Arabın Gölü...

YAYINLAMA: 15 Ağustos 2021 / 18.09 | GÜNCELLEME: 15 Ağustos 2021 / 18.09

Bugün, Tomarza’nın eski yiyeceklerine ara verdim, bu haftaki keşif deneyimimi aktardım.

40 seneyi aşkın süredir giderek artan zaman dilimiyle Arsuz'ta oturuyorum. Hep duyarım Amanoslar’ın içerisinde Arabın Gölü diye bir yer varmış, ama o yola ancak traktörle gidilebilirmiş. Hiçbir zaman cesaret edemedim. Traktörü nereden bulacağız? Ayrıca, ben traktörde oturamam zaten.

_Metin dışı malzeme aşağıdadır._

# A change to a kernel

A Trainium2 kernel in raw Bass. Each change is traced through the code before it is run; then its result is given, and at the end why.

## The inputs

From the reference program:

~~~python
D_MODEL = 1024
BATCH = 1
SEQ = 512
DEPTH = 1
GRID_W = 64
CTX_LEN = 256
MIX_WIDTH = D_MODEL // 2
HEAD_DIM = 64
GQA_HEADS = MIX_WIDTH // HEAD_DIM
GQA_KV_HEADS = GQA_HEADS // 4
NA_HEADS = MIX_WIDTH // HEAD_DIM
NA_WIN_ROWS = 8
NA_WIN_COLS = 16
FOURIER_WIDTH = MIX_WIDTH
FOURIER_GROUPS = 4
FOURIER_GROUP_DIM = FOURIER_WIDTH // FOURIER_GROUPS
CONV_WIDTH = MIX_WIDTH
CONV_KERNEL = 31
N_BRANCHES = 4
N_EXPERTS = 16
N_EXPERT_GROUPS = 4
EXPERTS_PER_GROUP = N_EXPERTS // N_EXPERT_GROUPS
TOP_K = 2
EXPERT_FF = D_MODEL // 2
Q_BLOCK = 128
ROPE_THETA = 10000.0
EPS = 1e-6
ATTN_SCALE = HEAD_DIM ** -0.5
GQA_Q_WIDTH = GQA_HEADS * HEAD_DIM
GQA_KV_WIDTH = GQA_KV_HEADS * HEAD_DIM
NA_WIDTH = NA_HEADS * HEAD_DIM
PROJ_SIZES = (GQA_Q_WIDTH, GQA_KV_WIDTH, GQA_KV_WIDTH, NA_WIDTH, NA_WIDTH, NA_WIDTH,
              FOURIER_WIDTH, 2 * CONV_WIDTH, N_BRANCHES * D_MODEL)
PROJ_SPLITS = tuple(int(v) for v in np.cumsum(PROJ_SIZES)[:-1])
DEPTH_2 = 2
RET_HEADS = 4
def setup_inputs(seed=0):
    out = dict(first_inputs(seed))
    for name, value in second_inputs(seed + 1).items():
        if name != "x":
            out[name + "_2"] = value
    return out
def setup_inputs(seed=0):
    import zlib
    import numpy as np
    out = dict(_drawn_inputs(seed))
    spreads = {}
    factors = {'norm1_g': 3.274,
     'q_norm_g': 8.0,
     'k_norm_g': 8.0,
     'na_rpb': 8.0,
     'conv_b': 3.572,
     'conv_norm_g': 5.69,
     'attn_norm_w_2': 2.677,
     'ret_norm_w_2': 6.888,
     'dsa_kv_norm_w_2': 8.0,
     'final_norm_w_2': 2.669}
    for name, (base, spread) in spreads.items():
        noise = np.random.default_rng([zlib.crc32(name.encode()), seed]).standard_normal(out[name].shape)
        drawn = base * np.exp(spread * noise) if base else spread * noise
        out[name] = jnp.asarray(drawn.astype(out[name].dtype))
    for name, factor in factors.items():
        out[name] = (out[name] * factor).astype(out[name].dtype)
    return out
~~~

Geçen gün sitemizin müdürü Eyüp Bey'e dedim ki, "Asfalt yolun sonuna kadar gitsek, sonrasında bu Arabın Gölü’ne yürüsek olur mu? Müdür Bey, "Aaa evet yürüyebiliriz" dedi. Gitmeye karar verdim, bir de whatsapp gurubu kurdum, toplam 7 kişi, rehberimiz de müdür bey oldu çıktık yola. Müdür bey dedi ki: "Ayfer Hanım, çok dik yokuş çıkmak zorundayız, bir arkadaşım pikabını verecek, onunla gidelim, olur mu?" Derhal kabul ettim. Amanoslar’a tırmanmaya geçmeden son yerde arabalarımızı bıraktık ve pikaba bindik. Pikabın arkasına binerken müdür bey bir sandalye getirdi ve yerden 1 metre yüksek olan araca ancak öyle çıkabildik. Müthiş bir deneyimdi ve ben sanırım kamyonet türü bir araca en son 60 sene önce bindiğimi algıladım.

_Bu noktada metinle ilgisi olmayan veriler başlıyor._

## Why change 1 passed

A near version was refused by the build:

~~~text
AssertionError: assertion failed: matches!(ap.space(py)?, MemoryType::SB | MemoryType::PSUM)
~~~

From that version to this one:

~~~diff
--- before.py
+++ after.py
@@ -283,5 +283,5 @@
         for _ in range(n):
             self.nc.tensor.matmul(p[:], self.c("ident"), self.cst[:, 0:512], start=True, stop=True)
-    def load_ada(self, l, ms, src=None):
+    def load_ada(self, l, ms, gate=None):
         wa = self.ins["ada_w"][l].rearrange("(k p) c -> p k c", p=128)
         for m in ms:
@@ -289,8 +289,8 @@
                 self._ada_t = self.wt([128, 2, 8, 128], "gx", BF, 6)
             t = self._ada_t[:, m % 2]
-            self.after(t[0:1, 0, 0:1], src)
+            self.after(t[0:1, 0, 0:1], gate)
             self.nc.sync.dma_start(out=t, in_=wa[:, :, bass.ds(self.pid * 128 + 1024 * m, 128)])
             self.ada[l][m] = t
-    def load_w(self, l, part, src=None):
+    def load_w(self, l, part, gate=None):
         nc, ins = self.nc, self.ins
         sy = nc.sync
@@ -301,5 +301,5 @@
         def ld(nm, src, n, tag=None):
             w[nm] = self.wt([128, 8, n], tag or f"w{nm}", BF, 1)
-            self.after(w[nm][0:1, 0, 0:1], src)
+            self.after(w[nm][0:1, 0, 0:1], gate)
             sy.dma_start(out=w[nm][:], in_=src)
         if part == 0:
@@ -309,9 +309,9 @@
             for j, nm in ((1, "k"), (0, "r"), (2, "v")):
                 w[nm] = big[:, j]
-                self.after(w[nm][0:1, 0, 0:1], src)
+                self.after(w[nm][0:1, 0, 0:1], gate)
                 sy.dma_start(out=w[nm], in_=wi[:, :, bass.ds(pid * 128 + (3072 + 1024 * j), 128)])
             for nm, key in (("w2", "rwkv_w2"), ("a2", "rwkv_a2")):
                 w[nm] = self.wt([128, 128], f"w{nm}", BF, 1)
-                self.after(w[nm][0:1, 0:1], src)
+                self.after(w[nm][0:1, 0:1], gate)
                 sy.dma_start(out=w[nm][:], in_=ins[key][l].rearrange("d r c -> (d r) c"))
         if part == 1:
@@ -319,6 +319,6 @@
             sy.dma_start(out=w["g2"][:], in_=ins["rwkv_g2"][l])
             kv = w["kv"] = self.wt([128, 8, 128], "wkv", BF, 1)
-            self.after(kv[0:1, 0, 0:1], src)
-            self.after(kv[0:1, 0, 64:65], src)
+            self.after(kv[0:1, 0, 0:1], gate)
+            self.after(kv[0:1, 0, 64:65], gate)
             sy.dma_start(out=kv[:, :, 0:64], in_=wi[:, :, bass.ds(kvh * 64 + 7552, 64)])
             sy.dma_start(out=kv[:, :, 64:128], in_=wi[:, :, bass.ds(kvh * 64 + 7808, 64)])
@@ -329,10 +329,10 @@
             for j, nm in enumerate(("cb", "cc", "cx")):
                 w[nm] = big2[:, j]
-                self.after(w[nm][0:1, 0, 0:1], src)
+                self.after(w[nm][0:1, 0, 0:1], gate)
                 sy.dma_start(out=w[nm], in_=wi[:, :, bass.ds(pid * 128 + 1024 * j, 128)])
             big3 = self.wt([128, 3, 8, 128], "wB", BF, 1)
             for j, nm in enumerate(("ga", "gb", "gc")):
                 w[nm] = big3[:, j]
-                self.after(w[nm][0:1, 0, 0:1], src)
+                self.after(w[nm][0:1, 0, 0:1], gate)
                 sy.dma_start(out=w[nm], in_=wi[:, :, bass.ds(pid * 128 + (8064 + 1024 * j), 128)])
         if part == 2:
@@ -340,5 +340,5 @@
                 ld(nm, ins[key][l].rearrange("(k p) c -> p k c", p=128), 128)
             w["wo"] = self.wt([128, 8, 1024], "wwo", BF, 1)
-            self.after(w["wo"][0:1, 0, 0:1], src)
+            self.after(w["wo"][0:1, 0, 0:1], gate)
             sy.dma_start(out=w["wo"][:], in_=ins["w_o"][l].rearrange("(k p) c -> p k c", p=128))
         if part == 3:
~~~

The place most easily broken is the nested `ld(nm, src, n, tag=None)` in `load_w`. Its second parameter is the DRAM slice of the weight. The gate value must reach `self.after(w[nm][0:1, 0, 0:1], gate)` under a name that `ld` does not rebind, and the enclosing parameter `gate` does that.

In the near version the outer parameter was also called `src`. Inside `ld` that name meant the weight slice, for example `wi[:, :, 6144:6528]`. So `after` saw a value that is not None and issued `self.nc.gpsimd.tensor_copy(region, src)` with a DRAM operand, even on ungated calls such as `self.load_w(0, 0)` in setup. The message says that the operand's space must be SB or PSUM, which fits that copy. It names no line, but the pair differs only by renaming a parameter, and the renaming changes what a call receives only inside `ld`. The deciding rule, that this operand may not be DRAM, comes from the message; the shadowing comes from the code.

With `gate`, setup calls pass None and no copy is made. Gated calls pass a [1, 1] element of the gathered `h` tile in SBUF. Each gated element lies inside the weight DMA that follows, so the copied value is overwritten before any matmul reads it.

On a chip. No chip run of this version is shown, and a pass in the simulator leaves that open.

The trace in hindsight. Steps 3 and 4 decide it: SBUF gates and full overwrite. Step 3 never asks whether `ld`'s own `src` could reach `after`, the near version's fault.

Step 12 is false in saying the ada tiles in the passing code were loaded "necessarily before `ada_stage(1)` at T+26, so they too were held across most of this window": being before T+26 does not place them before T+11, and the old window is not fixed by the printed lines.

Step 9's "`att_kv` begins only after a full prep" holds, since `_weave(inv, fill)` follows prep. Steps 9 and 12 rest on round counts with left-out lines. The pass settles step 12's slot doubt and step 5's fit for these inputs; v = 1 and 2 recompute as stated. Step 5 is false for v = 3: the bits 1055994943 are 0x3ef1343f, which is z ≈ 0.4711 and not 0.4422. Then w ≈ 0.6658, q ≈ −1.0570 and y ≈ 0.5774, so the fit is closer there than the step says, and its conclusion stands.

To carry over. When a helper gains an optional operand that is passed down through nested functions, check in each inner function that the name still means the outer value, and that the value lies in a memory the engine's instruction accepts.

Amanoslar’a tırmanmaya başladık, ama nasıl manzaralar... nefesim kesiliyor... Öfff... Deniz manzarası ayrı, orman manzarası ayrı... Rüyada filan olduğumu düşünüyorum bazan... Fotoğraf çekemiyorum, araç müthiş sarsılıyor, ayakta durabilmek için bile kamyonetin kenarlarından tutunuyorum. Fotoğrafları beynimde biriktirmeye çalışıyorum. Yol daracık, kaya kesilerek yapıldığı için, araç kesilmiş küçük kaya parçalarının üzerinden geçiyor. Tekerlekler kesilmesin, teker patlamasın diye dua ediyorum. Daracık yolda, bir iki viraj dönüyor, yüreğim ağzımda... Müdür bey, müthiş usta bir şoför, maşallah ona...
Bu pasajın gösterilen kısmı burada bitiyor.